As Karen is forced to decide whether or not to shoot Jack during the robbery of Ripley’s house, you hear the desperation in her voice that she doesn’t want to make that choice, especially after compromising what the characters thought was her integrity in falling in love with him in the first place. Lopez is absolutely fascinating, and she makes you forget that the story seemed to belong to Clooney’s character at first, especially because she’s the one you see last in the movie, outwitting Jack, the cops who take him back to jail, and maybe even herself.

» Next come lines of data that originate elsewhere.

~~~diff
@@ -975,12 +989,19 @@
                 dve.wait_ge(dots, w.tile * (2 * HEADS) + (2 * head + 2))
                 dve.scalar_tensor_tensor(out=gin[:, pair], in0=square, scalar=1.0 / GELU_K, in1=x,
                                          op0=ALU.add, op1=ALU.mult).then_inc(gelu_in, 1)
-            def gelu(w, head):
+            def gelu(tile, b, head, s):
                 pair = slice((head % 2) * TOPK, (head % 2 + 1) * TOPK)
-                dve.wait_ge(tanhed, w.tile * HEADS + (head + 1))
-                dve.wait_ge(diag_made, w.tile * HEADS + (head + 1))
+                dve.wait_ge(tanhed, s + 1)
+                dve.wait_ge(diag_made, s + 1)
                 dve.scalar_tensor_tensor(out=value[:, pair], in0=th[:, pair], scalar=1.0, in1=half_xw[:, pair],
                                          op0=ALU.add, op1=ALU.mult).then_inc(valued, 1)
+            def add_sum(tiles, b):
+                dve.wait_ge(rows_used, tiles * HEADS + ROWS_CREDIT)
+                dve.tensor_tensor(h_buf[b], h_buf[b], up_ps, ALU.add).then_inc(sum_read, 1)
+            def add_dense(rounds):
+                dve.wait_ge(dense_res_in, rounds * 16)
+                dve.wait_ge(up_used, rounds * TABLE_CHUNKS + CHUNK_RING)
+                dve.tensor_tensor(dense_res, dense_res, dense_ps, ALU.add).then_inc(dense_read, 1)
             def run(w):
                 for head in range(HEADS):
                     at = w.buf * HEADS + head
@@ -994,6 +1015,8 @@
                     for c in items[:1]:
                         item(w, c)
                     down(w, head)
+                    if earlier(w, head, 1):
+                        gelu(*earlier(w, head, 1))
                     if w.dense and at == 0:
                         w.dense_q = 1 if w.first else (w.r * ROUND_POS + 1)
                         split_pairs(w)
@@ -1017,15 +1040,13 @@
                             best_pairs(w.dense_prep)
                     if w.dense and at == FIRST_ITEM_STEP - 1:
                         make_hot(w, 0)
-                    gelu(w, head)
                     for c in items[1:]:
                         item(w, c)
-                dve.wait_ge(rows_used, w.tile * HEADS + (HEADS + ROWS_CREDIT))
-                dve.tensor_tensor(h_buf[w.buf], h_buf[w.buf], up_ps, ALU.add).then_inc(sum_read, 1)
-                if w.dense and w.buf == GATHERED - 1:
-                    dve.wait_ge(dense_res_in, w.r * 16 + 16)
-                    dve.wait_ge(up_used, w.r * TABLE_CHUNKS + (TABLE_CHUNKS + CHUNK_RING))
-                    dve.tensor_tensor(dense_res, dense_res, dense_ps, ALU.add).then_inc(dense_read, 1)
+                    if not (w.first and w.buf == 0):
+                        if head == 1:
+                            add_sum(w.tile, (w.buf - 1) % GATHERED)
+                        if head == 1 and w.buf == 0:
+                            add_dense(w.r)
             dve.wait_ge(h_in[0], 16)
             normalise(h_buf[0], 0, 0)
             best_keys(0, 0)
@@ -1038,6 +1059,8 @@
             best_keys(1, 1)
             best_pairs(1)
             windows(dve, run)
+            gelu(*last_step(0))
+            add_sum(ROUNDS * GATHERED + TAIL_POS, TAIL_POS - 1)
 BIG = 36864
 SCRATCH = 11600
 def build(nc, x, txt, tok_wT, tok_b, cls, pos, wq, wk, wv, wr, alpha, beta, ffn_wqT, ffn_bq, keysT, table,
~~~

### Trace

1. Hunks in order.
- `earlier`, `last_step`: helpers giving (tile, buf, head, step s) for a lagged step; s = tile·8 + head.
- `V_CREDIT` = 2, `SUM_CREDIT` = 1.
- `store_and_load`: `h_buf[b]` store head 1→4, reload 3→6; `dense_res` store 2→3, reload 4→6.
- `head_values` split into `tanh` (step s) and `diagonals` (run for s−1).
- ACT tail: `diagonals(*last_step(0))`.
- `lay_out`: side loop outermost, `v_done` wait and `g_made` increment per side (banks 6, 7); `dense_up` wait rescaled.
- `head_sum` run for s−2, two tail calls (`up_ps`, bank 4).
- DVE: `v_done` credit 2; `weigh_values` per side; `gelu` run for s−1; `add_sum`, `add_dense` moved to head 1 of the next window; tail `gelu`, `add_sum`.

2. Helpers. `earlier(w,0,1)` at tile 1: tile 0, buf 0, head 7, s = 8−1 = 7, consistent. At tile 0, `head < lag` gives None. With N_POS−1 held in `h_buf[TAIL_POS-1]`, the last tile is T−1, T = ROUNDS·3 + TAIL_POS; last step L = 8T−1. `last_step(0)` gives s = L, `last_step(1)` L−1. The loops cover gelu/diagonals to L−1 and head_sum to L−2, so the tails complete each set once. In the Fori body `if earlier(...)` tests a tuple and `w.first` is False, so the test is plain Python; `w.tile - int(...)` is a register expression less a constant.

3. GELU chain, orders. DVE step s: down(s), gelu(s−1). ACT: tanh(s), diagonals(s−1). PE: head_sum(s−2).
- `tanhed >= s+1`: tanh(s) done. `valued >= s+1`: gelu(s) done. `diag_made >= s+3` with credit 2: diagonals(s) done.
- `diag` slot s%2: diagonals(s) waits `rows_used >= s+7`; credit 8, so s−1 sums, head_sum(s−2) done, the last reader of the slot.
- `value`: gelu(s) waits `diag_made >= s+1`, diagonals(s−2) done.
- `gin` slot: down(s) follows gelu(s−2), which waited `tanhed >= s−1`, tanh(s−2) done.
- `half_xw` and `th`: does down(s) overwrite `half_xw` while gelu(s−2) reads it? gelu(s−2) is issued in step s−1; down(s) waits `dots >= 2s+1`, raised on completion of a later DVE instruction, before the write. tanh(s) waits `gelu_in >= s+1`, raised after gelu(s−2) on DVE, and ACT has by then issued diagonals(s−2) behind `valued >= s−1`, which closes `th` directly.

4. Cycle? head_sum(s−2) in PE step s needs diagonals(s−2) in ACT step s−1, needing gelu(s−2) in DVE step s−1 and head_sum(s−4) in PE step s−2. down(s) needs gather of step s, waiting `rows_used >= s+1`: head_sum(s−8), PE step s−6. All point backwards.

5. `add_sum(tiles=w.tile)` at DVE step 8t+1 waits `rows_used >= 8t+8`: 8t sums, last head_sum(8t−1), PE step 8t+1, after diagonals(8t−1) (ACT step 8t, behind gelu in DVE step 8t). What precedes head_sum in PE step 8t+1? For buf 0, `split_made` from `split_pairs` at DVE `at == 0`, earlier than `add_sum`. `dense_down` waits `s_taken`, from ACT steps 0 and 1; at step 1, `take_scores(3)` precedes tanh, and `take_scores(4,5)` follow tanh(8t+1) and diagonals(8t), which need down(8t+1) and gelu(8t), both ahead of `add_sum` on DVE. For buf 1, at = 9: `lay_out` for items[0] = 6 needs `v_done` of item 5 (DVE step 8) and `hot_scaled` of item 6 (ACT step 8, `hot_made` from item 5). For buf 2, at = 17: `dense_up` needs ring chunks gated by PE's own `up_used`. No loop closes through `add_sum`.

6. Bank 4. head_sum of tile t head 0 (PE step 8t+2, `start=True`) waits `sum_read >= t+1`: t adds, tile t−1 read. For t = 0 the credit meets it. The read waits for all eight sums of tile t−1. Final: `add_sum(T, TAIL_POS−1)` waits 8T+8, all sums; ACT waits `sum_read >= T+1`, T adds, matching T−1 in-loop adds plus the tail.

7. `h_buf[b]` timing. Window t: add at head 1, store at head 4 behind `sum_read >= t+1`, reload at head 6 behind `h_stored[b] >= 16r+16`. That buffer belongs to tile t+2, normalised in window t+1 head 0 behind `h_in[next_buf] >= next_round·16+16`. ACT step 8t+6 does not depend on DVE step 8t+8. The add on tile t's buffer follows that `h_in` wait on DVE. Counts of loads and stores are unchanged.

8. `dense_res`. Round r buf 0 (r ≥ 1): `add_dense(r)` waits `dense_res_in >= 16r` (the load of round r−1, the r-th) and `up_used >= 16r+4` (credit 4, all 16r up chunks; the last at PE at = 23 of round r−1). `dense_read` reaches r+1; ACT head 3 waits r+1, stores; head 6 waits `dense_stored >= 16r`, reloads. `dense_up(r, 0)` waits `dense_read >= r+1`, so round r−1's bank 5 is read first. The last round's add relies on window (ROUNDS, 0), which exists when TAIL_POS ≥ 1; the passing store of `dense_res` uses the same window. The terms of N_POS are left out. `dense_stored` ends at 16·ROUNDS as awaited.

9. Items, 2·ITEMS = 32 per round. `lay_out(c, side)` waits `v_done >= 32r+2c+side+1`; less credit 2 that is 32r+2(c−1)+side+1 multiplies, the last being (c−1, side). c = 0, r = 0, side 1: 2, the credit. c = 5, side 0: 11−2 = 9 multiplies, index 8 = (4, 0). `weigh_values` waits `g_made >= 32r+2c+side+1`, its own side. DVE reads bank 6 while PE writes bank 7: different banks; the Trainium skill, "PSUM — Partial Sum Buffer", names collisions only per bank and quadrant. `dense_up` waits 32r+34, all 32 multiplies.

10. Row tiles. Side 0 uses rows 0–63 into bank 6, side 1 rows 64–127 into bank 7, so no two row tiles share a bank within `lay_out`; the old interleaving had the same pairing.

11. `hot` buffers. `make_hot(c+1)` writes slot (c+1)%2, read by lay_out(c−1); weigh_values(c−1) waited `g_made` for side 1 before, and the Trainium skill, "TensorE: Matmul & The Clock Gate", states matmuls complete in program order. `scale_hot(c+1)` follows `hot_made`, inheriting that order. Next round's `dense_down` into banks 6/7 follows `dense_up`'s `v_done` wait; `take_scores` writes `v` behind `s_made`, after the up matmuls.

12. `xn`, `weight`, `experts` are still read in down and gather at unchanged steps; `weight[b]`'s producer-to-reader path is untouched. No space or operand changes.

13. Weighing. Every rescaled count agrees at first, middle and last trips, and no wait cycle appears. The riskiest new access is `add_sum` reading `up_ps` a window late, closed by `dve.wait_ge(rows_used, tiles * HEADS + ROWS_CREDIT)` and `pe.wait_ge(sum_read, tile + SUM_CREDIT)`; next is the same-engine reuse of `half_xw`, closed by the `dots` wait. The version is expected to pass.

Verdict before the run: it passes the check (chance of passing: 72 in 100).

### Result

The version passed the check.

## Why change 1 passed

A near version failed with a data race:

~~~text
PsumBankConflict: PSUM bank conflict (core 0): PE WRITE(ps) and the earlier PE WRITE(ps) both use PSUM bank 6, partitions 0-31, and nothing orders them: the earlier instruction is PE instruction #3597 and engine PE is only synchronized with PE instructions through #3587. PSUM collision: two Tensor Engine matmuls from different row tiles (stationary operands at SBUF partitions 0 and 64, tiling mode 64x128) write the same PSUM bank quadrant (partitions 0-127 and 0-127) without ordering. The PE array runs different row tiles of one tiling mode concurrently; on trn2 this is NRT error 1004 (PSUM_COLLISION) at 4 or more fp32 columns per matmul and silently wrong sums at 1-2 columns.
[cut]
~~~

It’s just one role in a career spanning more than 30 years. But one could dig into a number of his other performances for similar highlights, whether or not they generated the same attention or acclaim. (angel eyesfor example, may not be a great movie, but she’s great in it as a very different police officer than in Out of sight.) And so the question that remains is whether Lopez really didn’t give herself to these other roles like she did for Hustlersto really hide no part of herself, or if she’s just so good that these qualities come out of her performances more than she realizes.
Jennifer Lopez certainly deserves more recognition than she sometimes gets, but when someone works as hard as she does for so long, sometimes it’s easier to see the hard work than the result, even for the person who spend it. However, with half time and the skillfully self-aware rom-com Marry me earlier this year, she continues to display examples of her diverse talent. Meanwhile, the awards season recognition she received for Hustlers specifically highlights how outstanding she was in the Scafaria project, but it is hoped that the powers that be – and herself – will more easily recognize in the future that being outstanding is not exceptional in the context of a career as accomplished as his.